What you have to do ->
The expected answer is a single number, namely how many lines in the data below hold the word "slots".

Records contained in a dataset ->
--------
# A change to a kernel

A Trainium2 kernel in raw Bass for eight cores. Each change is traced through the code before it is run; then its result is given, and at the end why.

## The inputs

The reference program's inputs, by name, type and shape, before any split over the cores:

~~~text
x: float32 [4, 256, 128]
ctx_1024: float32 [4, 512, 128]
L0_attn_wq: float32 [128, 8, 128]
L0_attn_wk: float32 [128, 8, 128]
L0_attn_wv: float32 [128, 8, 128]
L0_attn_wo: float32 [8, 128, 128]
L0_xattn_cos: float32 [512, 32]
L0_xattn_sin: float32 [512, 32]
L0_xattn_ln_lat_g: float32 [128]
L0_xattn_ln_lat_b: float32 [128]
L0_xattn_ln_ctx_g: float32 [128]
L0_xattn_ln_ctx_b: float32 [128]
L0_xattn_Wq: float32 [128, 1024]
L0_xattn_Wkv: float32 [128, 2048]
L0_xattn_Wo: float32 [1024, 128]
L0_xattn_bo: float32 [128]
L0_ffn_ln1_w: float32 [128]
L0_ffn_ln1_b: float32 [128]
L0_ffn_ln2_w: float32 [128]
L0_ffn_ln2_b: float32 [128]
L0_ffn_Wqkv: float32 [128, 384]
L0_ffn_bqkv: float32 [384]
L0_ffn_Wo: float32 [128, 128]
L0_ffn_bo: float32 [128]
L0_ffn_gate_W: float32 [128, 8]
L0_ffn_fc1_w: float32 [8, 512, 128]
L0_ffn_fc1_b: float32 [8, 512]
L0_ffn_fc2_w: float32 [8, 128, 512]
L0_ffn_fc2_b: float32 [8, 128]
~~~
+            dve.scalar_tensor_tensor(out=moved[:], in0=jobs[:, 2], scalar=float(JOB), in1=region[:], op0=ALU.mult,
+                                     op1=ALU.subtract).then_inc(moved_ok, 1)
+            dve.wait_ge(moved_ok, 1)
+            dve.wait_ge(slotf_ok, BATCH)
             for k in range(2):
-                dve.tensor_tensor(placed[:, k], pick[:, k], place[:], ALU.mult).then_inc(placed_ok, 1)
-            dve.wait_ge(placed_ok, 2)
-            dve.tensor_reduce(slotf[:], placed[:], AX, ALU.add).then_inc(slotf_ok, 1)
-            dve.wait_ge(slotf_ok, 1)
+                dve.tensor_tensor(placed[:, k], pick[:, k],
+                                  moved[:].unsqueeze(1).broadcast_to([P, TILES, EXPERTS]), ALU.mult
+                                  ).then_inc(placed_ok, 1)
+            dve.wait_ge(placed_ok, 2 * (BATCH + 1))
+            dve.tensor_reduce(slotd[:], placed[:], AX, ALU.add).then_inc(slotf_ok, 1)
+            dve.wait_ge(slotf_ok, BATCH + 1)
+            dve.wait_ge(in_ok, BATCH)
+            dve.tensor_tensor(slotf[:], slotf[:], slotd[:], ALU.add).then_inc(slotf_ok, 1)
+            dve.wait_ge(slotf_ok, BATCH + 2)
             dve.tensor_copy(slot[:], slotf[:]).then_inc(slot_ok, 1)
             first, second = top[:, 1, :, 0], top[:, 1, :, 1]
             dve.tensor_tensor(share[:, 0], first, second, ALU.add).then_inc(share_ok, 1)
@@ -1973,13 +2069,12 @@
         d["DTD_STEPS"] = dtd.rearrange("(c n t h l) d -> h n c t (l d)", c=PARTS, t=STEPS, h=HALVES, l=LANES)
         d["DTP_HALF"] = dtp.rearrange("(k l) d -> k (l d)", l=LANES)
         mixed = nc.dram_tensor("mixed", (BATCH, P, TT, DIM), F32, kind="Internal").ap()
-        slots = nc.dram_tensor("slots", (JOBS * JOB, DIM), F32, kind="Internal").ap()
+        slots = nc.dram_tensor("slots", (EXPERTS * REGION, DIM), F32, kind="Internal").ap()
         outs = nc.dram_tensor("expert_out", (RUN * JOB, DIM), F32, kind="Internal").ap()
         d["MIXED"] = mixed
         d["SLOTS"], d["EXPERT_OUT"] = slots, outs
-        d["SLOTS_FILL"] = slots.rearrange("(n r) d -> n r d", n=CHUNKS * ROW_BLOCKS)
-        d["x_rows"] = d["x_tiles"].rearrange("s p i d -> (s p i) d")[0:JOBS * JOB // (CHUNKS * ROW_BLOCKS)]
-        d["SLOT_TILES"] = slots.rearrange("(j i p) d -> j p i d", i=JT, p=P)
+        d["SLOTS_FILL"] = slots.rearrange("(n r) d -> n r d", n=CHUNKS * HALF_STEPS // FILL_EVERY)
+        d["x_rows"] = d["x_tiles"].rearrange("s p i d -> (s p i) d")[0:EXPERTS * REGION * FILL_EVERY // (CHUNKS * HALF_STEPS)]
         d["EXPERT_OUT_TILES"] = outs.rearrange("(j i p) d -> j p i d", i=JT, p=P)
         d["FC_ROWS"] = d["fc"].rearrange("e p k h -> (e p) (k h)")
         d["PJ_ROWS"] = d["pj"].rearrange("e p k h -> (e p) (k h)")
--------
Exercise output ->
6